"Diz o povo que em tempo de guerra não se limpam armas. Curiosamente, nesta que vivemos, até convém limpá-las assiduamente, mas as do nosso inimigo, pois trata-se das nossas próprias mãos.
Já se vê, pela lógica deste pensamento, que a quarentena tem os seus efeitos. Há uns dias dei por mim farto de estar em casa e a ir até ao meu carro, onde permaneci umas horas e li parte de um livro da Anna Burns – “Milkman” – no qual é particularmente bem descrito o ambiente de terror vivido nos anos 70/80 na Irlanda do Norte, onde houve, de facto, uma guerra, no sentido clássico do termo. Nesta, que só Pacheco Pereira parece recusar-se a referir-se-lhe nesses termos, pedem-nos para ficarmos em casa, lavarmos as mãos e praticarmos distância social, o que em certos casos nem é grande o sacrifício, talvez seja mesmo uma benesse.
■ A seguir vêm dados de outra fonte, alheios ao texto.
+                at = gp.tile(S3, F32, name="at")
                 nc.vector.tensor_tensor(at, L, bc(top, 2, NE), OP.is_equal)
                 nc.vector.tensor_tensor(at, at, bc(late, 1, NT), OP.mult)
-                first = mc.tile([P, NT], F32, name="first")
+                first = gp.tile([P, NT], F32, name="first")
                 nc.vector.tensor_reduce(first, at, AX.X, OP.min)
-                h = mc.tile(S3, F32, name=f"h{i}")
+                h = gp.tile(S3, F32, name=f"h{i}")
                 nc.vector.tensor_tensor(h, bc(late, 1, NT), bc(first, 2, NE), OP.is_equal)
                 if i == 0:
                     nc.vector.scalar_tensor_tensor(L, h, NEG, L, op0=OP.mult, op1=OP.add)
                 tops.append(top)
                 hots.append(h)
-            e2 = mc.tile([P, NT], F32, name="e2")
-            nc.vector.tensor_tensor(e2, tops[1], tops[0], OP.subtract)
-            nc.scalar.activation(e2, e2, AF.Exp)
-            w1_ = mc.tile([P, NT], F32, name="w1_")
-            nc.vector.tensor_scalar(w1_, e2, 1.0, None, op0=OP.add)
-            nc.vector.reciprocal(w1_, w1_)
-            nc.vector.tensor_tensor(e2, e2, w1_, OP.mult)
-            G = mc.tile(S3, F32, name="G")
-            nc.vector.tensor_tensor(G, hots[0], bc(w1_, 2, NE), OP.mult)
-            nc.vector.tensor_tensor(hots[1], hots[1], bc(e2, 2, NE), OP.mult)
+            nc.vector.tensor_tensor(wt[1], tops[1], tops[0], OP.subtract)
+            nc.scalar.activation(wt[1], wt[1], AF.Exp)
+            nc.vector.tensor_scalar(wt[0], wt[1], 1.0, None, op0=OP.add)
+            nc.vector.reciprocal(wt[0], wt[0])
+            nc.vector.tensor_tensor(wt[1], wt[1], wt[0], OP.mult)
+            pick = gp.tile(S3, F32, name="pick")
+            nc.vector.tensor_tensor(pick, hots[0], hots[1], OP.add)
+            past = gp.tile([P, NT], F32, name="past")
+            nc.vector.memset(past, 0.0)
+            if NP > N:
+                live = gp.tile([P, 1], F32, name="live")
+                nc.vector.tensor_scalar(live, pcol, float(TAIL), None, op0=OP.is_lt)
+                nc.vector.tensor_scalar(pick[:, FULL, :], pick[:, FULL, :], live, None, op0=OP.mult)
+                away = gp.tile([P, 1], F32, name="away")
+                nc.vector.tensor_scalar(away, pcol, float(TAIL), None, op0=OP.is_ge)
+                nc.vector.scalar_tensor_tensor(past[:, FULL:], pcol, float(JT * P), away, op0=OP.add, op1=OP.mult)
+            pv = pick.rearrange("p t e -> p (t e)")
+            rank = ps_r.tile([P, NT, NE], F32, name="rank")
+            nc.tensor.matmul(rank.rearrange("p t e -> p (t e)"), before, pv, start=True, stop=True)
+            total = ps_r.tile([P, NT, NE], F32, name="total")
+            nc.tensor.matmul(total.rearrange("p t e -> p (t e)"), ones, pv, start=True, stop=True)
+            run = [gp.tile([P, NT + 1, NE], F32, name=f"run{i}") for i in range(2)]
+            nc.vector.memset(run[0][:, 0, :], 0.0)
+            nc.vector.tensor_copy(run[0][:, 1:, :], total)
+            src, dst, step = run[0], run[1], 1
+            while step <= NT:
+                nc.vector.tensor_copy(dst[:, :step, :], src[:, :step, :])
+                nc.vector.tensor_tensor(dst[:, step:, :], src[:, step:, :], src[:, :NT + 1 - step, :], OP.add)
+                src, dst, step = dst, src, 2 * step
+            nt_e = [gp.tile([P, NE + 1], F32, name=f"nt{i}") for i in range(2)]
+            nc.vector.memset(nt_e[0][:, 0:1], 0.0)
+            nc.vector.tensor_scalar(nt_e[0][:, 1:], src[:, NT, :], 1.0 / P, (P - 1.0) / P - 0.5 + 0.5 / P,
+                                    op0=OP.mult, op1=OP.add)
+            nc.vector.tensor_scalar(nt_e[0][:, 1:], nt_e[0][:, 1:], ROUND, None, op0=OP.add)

Para quem tem saúde e não é obrigado a arriscá-la em nome de outrem, e ainda para quem não começa a sofrer já com a paragem da economia, além das saudades de familiares e amigos, os maiores desafios têm sido ocupar o tempo entre paredes (perdeu-se a desculpa “não tenho tempo para ler”) e estar atento aos noticiários de algumas TVs (salva-se a RTP) para se mudar de canal imediatamente antes do início da evangelização diária dos pivots de serviço, num tom que alterna entre a reprimenda e a (proto) inspiração. Como não percebo do assunto, nem me preocupo com audiências, preferiria ouvir notícias. E garanto-vos que não haverá discurso tão inspirador quanto os actos praticados por pessoas e instituições, por vezes pouco ou nada noticiados, entre os quais as doações avultadíssimas do Benfica e dos elementos da sua equipa profissional de futebol, que mereciam mais destaque."